В центре шатра стояла двадцатифутовая башня с большой платформой на верхушке. Никакие скобы-ступеньки или веревочная лестница наверх не вели, подняться туда можно быть только на открытом подъемнике, приводимом в движение судорожно пыхтящим мотором. У основания башни ждал наготове большой квадратный складной контейнер со стальными, выложенными изнутри пластиком стенками. Потребовалось полчаса, чтобы заполнить его водой из пожарного шланга.
Лиспенард вразвалку вышел на середину арены.
— Дамы и господа, без излишних фанфар и ненужной рекламы позвольте представить вам вашему вниманию Баронессу фон Хаммер-Пергстолл — единственный ныряющий тягач Канады!
Вывели Баронессу.

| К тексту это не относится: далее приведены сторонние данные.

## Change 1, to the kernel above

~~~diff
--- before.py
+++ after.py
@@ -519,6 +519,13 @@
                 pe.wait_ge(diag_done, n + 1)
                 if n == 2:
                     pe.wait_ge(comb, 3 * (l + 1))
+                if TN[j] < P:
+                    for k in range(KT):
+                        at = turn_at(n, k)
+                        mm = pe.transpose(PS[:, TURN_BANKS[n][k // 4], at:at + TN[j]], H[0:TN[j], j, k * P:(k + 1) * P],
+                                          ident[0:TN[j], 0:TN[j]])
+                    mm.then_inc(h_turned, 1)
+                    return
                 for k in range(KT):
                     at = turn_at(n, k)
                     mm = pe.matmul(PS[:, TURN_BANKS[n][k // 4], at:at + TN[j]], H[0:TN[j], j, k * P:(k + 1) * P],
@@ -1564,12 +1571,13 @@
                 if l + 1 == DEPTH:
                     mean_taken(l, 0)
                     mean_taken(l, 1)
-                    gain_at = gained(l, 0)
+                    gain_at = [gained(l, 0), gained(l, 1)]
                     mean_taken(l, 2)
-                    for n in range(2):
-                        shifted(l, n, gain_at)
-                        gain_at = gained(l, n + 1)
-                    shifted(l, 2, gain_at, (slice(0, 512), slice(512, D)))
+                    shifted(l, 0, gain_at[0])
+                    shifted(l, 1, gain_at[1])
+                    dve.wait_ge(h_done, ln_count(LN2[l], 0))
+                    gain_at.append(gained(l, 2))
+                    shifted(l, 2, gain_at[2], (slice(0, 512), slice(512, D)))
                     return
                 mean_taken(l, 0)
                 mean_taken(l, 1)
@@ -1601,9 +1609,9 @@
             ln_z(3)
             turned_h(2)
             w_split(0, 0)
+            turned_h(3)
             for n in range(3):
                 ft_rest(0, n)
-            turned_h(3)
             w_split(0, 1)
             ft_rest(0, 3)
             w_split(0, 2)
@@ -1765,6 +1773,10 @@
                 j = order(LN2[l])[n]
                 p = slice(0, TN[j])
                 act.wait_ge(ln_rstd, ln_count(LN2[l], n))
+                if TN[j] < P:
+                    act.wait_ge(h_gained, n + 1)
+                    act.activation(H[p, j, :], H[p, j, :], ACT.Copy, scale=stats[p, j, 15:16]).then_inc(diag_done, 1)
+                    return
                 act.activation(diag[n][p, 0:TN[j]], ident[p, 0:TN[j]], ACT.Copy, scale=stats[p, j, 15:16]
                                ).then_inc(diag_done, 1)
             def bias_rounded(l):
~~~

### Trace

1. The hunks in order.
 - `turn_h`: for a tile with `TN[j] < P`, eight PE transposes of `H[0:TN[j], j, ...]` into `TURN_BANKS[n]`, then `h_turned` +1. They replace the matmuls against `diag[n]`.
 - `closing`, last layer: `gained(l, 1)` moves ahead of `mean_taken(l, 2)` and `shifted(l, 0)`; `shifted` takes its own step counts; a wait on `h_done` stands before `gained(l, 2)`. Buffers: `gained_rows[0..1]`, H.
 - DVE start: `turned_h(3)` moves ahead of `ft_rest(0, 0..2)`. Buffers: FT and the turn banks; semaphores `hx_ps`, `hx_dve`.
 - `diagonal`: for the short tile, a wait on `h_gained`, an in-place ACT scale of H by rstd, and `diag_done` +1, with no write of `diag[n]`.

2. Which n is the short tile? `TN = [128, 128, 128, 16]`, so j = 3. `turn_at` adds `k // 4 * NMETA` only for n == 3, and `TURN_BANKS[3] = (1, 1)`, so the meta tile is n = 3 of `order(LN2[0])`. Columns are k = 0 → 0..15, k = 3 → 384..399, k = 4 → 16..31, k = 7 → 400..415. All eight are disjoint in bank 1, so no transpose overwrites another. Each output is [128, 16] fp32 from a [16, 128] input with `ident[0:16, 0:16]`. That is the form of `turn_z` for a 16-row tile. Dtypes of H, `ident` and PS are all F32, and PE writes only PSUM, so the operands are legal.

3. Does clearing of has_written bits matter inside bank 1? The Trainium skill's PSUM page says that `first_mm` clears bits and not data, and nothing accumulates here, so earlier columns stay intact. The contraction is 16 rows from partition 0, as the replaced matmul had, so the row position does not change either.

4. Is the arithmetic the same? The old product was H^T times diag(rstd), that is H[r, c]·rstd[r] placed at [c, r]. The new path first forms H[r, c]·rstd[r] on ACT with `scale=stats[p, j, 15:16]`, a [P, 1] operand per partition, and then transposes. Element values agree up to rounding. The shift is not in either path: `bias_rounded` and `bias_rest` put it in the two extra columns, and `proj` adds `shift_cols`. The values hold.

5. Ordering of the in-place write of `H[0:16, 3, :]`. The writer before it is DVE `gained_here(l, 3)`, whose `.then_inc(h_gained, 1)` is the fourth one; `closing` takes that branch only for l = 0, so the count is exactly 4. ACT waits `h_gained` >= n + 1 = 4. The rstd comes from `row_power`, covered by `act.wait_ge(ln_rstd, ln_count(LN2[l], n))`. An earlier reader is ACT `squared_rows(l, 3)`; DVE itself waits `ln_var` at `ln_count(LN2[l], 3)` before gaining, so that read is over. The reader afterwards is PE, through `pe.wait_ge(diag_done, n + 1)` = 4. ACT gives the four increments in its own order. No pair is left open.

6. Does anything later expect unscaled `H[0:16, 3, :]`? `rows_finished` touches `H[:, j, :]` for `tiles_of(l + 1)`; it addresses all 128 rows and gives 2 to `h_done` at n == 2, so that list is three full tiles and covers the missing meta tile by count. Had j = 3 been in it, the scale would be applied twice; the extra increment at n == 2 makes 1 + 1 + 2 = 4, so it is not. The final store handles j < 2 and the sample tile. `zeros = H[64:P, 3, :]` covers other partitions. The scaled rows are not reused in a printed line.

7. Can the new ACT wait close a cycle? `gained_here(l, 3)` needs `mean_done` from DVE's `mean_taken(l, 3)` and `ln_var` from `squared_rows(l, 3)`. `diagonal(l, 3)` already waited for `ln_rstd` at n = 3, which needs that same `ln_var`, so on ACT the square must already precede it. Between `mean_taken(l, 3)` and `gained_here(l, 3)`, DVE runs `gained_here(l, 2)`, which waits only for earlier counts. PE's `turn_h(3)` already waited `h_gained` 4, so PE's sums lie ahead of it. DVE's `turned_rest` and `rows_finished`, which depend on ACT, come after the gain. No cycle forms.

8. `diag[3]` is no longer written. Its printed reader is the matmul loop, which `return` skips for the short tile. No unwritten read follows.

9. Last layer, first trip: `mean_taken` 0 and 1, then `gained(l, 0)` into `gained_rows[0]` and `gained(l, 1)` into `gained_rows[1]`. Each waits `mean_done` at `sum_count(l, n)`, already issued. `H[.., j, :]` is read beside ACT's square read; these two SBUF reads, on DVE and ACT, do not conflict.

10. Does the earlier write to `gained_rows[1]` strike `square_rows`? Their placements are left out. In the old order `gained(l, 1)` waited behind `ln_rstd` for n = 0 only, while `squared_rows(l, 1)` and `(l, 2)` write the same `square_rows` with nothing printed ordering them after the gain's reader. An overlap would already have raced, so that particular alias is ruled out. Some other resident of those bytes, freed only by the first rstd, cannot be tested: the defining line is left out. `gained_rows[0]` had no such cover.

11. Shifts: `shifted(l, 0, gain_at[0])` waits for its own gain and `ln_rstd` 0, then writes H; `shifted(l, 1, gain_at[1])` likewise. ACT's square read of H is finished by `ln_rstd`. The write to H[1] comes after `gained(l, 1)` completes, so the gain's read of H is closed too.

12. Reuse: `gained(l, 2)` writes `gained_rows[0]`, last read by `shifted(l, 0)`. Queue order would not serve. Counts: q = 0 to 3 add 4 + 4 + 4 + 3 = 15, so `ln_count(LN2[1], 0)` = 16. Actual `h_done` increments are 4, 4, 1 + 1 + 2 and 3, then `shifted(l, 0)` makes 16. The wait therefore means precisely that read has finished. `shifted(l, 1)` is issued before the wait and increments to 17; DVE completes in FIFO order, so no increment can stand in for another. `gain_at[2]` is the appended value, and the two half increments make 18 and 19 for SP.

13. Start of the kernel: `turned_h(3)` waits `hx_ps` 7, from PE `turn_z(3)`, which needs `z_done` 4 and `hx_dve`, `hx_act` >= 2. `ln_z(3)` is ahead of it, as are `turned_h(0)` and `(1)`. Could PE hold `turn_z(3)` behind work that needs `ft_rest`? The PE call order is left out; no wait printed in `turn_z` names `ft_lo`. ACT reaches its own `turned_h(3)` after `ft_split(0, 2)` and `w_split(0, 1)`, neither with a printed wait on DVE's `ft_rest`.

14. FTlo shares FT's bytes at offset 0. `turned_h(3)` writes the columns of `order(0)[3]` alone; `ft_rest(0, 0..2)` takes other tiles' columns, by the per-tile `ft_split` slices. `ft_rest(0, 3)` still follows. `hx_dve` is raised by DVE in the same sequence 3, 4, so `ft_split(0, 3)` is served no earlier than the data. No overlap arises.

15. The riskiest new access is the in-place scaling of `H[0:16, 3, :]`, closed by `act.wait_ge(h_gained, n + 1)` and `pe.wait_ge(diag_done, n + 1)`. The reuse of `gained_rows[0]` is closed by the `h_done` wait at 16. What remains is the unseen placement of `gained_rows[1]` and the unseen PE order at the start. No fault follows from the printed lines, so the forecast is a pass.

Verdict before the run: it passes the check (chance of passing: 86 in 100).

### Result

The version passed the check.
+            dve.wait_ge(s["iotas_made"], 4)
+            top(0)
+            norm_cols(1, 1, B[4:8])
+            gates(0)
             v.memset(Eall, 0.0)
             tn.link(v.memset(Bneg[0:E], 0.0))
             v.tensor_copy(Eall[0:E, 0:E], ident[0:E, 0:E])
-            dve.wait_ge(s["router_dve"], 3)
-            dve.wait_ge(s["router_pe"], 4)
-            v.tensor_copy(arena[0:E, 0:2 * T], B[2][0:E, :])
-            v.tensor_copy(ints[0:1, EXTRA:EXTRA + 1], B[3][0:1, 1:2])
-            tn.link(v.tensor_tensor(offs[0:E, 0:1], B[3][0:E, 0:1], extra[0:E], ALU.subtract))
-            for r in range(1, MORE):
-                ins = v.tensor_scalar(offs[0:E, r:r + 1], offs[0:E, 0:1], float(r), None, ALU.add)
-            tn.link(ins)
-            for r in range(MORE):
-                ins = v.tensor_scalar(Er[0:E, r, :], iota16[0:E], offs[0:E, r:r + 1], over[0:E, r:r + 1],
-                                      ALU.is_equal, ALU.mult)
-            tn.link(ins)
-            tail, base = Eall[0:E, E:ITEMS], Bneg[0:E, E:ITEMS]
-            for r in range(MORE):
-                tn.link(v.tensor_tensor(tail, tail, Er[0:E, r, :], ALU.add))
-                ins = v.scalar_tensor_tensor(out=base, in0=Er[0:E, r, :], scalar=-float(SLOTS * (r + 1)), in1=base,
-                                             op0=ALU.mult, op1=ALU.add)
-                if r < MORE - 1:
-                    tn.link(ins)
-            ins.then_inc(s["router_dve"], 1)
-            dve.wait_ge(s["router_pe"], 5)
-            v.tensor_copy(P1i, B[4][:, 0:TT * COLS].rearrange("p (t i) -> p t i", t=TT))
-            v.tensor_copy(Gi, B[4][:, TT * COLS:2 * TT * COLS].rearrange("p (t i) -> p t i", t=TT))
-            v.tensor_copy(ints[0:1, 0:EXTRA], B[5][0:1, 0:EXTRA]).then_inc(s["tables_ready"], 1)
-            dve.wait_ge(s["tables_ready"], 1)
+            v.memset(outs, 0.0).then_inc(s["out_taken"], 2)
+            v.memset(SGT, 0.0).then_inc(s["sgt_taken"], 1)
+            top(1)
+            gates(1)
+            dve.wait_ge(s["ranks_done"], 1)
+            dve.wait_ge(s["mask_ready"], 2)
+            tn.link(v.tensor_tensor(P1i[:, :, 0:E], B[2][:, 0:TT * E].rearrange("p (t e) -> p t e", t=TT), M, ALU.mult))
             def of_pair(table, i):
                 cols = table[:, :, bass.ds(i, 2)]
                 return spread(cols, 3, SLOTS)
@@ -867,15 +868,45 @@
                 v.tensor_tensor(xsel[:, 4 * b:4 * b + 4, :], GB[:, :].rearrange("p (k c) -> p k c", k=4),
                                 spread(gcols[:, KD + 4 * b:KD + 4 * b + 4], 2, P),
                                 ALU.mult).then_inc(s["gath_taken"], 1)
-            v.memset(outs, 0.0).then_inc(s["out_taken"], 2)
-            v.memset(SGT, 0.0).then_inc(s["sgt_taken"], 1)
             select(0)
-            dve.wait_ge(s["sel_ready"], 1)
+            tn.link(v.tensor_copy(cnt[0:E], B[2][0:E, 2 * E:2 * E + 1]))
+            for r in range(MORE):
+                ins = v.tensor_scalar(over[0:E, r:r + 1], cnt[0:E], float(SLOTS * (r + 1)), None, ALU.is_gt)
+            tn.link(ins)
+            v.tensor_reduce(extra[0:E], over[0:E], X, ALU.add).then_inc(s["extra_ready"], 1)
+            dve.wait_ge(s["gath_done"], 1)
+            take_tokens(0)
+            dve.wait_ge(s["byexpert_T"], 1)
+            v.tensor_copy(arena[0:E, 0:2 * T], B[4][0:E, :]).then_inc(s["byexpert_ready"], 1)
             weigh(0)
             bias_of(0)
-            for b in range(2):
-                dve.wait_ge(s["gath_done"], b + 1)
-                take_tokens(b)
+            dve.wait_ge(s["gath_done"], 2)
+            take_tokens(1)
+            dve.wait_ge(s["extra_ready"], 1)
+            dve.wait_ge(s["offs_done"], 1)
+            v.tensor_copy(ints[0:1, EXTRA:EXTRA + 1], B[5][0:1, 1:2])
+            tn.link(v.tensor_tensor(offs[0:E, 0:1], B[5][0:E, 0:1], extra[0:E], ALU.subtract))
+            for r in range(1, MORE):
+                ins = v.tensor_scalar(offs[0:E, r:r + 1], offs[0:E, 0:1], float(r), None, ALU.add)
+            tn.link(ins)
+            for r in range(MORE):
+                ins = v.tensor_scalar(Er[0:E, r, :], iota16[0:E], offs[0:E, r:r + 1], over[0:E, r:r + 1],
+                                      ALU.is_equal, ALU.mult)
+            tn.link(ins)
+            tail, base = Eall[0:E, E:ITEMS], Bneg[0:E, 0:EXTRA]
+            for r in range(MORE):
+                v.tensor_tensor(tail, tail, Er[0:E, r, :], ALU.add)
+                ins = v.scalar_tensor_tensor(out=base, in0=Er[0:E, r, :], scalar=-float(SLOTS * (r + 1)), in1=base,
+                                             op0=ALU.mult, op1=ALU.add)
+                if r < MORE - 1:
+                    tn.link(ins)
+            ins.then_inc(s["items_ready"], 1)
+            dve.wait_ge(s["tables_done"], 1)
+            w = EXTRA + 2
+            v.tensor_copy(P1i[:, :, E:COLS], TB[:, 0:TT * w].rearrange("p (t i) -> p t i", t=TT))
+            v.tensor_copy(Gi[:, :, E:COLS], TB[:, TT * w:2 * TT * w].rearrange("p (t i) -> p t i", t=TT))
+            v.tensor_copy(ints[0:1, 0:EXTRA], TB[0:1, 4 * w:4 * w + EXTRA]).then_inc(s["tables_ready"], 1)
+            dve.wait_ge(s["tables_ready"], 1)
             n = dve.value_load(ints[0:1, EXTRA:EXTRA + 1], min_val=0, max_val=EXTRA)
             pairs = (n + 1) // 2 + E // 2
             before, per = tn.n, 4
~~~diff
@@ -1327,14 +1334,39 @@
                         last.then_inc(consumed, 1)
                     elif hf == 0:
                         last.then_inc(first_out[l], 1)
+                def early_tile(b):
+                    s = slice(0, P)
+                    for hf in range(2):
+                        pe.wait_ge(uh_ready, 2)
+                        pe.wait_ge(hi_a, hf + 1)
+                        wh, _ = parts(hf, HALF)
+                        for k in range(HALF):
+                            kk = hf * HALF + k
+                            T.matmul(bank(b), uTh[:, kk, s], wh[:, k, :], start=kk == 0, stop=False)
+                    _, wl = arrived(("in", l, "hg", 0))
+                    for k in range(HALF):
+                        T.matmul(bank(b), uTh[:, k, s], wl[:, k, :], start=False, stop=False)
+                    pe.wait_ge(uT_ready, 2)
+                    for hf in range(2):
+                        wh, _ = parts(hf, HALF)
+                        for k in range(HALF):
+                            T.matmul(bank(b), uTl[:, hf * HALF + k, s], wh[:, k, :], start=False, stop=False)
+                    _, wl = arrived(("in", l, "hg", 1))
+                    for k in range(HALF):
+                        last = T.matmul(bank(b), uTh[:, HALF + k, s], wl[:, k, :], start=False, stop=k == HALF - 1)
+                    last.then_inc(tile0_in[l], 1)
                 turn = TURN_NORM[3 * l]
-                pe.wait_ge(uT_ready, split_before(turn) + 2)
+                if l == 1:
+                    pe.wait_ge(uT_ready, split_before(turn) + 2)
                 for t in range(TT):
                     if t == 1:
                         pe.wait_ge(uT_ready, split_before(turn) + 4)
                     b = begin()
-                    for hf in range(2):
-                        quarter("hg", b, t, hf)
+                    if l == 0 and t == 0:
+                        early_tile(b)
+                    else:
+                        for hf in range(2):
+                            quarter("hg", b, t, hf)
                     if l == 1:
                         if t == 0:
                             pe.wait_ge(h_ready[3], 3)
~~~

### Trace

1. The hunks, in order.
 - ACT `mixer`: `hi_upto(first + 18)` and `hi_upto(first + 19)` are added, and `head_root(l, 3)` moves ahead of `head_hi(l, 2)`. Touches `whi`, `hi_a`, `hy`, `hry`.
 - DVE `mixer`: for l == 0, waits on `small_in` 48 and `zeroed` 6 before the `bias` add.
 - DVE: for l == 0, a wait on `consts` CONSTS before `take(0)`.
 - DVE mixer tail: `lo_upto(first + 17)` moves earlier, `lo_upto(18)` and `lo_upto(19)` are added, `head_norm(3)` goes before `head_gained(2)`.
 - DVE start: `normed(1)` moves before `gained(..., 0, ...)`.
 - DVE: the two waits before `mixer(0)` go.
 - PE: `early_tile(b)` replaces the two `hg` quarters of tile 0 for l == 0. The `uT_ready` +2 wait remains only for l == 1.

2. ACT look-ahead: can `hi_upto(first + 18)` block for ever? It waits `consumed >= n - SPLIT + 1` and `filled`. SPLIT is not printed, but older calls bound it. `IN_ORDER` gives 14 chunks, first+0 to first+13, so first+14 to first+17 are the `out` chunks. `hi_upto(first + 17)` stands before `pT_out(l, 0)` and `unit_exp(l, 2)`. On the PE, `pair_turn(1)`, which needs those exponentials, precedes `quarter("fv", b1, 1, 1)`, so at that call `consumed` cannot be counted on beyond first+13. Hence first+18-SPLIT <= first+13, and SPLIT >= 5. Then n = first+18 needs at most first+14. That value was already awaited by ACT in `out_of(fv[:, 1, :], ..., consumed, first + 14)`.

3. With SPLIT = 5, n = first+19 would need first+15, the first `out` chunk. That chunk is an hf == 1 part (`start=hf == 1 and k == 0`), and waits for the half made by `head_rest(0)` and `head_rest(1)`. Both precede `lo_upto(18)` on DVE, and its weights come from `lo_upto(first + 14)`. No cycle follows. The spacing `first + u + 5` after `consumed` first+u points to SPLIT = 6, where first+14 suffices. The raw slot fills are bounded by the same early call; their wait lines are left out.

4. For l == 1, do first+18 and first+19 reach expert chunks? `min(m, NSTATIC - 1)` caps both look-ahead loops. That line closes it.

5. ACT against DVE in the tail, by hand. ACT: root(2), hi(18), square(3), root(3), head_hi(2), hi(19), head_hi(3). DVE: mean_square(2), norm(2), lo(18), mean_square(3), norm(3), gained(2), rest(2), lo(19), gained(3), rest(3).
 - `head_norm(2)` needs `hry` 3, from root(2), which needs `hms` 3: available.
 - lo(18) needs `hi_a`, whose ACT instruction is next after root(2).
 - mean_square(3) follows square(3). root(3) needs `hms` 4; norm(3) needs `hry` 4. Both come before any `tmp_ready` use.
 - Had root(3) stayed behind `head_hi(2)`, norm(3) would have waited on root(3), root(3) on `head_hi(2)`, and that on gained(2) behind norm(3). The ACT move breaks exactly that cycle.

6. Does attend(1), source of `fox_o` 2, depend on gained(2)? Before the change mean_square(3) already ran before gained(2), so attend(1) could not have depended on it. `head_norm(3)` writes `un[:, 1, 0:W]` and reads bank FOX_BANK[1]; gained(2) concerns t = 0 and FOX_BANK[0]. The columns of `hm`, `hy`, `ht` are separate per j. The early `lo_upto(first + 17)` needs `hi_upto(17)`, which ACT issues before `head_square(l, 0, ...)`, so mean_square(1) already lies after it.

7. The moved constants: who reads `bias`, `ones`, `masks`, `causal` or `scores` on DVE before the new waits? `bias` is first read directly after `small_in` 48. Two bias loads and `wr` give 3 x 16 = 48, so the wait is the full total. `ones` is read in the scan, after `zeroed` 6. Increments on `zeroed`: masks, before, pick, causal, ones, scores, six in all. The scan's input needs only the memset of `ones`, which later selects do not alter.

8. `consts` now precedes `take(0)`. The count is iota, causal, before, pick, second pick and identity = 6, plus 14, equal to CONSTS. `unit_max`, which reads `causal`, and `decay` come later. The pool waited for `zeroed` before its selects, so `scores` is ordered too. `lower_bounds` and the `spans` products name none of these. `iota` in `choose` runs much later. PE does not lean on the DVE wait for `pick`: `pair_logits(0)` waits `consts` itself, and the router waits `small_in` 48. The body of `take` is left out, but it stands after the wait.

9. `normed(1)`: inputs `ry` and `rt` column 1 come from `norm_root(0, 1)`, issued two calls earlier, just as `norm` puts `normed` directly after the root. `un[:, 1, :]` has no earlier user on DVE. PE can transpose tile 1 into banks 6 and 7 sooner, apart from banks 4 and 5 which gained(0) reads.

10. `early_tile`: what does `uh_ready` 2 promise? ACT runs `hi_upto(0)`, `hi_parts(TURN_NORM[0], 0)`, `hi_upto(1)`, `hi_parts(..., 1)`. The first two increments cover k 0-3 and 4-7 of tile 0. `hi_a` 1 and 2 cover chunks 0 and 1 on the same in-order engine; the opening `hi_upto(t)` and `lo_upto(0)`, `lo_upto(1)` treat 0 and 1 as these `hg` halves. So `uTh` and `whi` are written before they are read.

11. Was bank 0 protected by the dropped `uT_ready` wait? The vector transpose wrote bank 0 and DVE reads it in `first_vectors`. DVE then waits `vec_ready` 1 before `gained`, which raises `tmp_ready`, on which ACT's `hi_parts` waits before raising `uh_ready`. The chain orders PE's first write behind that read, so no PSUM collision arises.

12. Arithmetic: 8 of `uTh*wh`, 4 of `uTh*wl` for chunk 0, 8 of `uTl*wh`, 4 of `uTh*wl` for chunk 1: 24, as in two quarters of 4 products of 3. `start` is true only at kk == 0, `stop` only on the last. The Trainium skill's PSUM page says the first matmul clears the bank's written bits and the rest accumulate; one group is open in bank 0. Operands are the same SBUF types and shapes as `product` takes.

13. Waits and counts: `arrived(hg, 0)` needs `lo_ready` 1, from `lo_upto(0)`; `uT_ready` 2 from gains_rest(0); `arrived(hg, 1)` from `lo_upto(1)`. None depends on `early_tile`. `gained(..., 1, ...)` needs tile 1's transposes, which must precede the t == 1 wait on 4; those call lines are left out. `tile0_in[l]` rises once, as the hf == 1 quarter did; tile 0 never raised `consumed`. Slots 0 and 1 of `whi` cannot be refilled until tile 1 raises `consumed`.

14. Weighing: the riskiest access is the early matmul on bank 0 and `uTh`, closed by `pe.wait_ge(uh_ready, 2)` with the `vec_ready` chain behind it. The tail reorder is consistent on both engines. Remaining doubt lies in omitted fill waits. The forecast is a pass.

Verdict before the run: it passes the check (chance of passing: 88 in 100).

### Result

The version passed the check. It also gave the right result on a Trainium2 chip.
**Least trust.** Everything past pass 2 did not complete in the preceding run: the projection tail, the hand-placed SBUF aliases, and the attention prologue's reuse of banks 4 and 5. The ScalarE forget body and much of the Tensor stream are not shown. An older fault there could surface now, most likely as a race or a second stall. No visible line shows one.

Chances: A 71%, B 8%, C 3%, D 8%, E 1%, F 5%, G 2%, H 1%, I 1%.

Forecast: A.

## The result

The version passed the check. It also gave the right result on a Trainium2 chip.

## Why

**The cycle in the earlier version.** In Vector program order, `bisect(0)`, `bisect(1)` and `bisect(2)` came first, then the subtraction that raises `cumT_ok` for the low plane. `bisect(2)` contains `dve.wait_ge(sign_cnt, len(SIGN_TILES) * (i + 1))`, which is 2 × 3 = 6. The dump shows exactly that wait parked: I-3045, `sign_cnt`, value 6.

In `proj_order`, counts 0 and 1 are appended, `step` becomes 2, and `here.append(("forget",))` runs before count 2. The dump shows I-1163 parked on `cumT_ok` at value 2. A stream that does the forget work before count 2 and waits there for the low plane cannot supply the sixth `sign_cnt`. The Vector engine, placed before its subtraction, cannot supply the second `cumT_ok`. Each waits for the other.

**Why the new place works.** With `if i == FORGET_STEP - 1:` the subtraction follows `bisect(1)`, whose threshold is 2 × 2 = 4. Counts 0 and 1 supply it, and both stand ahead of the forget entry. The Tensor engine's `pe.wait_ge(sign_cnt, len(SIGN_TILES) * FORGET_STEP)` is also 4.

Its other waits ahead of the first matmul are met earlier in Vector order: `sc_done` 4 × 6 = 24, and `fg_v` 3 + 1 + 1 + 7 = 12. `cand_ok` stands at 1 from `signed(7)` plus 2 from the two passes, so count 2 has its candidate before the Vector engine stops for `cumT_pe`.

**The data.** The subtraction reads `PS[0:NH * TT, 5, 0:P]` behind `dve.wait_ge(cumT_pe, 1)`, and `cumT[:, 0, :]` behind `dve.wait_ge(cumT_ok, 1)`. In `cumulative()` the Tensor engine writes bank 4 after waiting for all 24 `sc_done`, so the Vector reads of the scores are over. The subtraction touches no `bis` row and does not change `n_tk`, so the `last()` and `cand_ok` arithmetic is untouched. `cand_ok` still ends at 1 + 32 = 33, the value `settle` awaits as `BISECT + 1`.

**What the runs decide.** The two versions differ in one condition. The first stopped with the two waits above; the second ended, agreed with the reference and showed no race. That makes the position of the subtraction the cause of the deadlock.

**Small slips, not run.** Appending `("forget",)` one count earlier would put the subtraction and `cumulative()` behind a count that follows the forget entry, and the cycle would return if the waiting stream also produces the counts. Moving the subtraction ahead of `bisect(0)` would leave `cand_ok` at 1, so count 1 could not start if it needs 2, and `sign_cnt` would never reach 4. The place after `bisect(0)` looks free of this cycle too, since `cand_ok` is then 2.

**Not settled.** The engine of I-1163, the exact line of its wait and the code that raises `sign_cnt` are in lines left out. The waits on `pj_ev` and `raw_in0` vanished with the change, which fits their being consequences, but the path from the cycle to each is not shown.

Ослепительно белая кобыла, исключенная за непригодность из «Испанской школы верховой езды» в Вене, была самой прекрасной лошадью, которую когда-либо видел сын фермеров Хонимен.
Лиспенард исчез. Клоун завел покорную Баронессу на подъемник. Наверх она поднялась безропотно. Так же мирно перешла на платформу. Там на мгновение замерла. И прыгнула.
Это было все равно что смотреть на Пегаса. У Хонимена перехватило дух.
Когда она приземлилась, соударение (как и планировалось) расплющило контейнер, расплескав воду на двадцать футов вокруг и залив ею первые три ряда.